Any type of spine fusion joins together, or fuses, a spinal segment to eliminate the motion at that level of the spine.

A lumbar posterolateral gutter fusion is done in the lower back — at L1 through L2, through L5 through S1 at the bottom of the spine. It is most commonly done at L4 through L5 or L5 through S1, as these are the segments most likely to degenerate.

The surgery involves placing a bone graft in the posterolateral portion of the back of the spine.

The procedure begins with a 3-to-6 inch long incision in the midline of the back. The back muscles surrounding the spine are then retracted to the side.

If needed, the surgeon may also perform a laminectomy along with the fusion, to remove arthritic bone or other material putting pressure on the spinal nerves.

Bone graft is retrieved from the iliac crest, the uppermost portion of the back of the pelvis. Most surgeons use the same incision for retrieving the bone graft and for the fusion. Synthetic or cadaver bone graft may also be used.
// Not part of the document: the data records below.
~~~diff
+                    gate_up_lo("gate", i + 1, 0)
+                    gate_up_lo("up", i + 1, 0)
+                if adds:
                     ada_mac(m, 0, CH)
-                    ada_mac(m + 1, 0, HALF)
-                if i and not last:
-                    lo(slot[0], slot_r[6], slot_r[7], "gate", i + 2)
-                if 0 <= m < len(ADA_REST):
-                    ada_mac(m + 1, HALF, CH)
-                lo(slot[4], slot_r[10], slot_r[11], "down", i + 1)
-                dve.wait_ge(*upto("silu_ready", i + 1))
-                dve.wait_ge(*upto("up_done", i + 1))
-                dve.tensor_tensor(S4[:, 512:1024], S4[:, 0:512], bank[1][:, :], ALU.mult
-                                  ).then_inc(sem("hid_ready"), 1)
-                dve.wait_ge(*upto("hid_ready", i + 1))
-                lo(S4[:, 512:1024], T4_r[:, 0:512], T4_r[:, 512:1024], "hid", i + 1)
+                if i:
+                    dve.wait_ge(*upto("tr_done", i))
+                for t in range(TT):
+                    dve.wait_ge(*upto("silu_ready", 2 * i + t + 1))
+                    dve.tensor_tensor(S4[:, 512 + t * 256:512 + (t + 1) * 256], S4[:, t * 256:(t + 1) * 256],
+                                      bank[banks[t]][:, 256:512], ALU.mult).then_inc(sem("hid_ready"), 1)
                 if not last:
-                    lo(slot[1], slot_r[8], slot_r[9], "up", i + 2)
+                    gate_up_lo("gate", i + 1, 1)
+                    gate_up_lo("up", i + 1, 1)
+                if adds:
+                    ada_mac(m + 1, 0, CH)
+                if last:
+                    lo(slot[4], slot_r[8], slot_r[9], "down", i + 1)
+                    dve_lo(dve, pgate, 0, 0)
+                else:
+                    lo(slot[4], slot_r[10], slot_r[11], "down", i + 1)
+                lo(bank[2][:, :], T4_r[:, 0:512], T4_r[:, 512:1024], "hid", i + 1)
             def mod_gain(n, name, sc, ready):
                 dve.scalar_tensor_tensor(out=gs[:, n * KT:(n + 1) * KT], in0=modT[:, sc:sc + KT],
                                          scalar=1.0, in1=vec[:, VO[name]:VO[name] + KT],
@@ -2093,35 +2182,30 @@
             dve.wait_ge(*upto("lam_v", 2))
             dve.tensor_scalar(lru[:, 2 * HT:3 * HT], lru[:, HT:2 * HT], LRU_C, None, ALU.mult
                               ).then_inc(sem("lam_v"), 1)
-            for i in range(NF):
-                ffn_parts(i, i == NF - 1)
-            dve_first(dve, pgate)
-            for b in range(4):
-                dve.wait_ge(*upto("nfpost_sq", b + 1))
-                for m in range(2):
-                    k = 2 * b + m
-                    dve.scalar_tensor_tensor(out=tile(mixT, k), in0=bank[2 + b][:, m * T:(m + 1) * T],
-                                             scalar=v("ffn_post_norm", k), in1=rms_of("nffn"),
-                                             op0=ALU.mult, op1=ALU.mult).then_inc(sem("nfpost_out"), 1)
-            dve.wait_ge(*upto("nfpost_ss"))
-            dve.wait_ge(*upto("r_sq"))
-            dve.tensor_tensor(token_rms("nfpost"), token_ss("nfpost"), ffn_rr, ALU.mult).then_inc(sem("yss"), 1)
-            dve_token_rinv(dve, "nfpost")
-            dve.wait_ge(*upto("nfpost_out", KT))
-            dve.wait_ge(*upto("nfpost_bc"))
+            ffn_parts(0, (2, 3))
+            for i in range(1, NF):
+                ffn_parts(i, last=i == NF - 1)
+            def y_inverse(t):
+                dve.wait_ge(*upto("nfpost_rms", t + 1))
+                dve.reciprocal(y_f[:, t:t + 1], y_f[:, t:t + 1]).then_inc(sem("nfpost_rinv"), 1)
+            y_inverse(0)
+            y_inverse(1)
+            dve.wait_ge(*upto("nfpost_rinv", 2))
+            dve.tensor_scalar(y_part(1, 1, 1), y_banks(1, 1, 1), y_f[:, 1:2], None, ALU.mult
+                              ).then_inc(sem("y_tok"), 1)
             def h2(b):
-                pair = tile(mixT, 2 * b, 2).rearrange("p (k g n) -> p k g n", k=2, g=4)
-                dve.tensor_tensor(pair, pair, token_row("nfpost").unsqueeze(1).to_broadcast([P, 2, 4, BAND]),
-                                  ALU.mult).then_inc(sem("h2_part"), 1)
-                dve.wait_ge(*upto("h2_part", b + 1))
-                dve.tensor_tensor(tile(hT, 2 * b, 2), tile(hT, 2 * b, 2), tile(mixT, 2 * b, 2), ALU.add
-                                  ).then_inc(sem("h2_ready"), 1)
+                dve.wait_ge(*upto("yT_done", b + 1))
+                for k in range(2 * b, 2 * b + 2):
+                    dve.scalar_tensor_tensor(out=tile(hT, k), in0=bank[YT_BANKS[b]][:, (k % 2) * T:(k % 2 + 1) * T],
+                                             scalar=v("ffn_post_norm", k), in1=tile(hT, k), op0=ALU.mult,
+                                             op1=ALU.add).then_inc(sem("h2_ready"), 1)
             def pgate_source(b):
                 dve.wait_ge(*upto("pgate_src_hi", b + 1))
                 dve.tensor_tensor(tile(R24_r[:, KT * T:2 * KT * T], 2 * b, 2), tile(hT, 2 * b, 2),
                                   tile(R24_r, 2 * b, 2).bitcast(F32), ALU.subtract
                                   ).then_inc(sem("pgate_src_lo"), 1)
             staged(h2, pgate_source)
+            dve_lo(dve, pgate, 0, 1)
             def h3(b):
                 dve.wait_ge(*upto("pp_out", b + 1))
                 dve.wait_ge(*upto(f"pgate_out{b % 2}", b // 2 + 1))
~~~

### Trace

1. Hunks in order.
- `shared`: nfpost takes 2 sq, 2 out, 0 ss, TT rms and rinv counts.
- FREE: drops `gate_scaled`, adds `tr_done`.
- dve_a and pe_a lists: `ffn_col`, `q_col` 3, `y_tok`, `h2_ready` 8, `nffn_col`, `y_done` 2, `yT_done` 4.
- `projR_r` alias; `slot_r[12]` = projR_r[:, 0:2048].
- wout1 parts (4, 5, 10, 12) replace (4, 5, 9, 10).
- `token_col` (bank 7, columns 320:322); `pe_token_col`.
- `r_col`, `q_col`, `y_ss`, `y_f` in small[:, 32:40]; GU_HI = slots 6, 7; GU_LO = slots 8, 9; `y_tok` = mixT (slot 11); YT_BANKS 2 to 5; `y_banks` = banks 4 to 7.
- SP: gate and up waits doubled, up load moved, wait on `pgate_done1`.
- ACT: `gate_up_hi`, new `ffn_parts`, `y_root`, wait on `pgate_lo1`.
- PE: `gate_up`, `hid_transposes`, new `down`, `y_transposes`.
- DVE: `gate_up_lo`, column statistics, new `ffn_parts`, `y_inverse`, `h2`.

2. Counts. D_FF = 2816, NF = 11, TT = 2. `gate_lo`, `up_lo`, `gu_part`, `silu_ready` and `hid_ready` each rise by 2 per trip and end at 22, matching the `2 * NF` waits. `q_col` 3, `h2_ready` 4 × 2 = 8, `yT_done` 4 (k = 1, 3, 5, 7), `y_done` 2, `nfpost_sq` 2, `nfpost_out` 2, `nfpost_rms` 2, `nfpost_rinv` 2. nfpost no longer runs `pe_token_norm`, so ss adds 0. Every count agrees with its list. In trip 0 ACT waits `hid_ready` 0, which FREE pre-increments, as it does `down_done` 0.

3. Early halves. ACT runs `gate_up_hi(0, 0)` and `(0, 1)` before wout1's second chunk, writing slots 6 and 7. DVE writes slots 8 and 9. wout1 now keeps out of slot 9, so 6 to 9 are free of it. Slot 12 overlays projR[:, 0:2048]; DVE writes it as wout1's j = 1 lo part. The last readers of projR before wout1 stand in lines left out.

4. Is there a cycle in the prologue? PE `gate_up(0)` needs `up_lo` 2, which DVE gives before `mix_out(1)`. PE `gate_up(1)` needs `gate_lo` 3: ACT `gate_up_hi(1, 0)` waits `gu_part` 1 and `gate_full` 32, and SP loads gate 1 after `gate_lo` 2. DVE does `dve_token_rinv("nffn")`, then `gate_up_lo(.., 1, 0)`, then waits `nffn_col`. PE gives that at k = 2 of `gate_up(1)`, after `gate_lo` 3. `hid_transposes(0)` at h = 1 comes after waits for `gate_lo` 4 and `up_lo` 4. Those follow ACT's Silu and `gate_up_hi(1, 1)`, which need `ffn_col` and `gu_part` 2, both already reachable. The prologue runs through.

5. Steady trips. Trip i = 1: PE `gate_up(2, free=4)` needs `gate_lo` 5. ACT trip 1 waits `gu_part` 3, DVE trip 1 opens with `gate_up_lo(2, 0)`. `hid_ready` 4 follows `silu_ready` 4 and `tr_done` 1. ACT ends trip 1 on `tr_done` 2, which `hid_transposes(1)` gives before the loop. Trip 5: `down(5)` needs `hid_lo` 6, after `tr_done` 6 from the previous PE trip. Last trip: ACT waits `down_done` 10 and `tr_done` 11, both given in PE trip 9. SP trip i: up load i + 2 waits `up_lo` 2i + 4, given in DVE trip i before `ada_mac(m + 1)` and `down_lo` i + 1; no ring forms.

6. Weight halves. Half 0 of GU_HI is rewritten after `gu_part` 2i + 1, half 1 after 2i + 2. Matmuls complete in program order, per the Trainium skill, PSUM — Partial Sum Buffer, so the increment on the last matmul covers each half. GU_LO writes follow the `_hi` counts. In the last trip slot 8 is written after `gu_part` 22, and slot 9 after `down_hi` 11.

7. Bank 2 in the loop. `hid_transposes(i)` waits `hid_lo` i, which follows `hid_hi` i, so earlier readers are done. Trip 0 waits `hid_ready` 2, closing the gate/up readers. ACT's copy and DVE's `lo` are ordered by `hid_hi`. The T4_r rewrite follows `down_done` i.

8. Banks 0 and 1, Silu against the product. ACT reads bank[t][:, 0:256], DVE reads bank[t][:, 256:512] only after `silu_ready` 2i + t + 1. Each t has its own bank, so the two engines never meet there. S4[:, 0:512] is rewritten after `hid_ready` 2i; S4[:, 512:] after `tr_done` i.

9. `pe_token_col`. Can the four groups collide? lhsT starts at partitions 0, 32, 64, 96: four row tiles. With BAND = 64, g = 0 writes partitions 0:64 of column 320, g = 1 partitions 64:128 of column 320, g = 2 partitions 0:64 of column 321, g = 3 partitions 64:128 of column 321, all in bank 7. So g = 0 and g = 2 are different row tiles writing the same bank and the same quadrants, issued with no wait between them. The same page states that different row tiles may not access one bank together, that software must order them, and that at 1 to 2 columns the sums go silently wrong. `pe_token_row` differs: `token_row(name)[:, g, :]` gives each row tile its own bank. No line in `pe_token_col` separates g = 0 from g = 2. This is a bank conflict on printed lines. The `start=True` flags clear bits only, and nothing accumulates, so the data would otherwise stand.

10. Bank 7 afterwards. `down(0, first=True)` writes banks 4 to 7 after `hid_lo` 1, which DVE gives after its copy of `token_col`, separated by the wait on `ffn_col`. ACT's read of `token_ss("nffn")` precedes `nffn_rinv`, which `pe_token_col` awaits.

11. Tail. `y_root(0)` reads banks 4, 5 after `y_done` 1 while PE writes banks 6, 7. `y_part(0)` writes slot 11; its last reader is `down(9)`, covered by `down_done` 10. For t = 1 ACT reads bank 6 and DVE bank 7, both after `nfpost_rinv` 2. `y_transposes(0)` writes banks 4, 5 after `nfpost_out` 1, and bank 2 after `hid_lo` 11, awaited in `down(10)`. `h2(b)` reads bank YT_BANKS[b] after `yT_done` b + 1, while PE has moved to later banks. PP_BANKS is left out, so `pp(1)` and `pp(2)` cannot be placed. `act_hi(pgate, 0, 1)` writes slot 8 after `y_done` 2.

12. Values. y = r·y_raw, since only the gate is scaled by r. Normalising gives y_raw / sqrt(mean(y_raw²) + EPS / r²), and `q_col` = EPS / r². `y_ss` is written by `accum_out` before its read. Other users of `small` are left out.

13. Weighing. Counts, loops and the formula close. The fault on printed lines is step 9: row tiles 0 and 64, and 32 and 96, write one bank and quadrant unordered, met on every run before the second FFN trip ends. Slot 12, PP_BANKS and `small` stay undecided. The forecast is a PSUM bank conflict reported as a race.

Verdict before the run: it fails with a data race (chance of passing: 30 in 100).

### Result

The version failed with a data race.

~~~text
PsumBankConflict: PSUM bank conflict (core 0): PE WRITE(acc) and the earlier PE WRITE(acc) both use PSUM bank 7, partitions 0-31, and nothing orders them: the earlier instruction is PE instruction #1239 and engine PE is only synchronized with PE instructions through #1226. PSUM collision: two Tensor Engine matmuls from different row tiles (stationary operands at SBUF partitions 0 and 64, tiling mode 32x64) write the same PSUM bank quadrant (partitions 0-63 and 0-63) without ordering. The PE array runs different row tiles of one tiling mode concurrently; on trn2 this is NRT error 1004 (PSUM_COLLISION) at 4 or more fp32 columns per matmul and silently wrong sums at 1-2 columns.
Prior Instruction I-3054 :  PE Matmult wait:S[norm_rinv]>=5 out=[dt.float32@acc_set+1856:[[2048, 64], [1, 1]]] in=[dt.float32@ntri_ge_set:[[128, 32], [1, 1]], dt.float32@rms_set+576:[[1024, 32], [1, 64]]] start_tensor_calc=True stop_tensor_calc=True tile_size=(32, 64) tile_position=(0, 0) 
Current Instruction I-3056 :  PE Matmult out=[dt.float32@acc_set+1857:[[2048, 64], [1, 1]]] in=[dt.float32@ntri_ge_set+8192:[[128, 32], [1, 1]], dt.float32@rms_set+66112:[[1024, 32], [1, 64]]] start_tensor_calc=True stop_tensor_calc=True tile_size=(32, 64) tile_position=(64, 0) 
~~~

The back muscles that attach to the transverse processes are then lifted up, exposing the posterolateral area and creating a bed for the bone graft.

The posterolateral area is used because it has a high concentration of blood vessels that help the body generate the new tissue needed to create the bone fusion.

The bone graft morsels are laid out on the exposed posterolateral area.

The surgeon then moves the muscles back down over the graft, generating tension that will hold it in place as the body heals.

The process is repeated on the other side of the spine so that both sides can fuse.

The surgeon may also use spinal instrumentation, such as pedicle screws and rods, to provide additional stability while the bone fusion is healing together.

Over the next several months, the body's natural healing response will help the bone graft and adjacent vertebral bodies fuse into a single bone.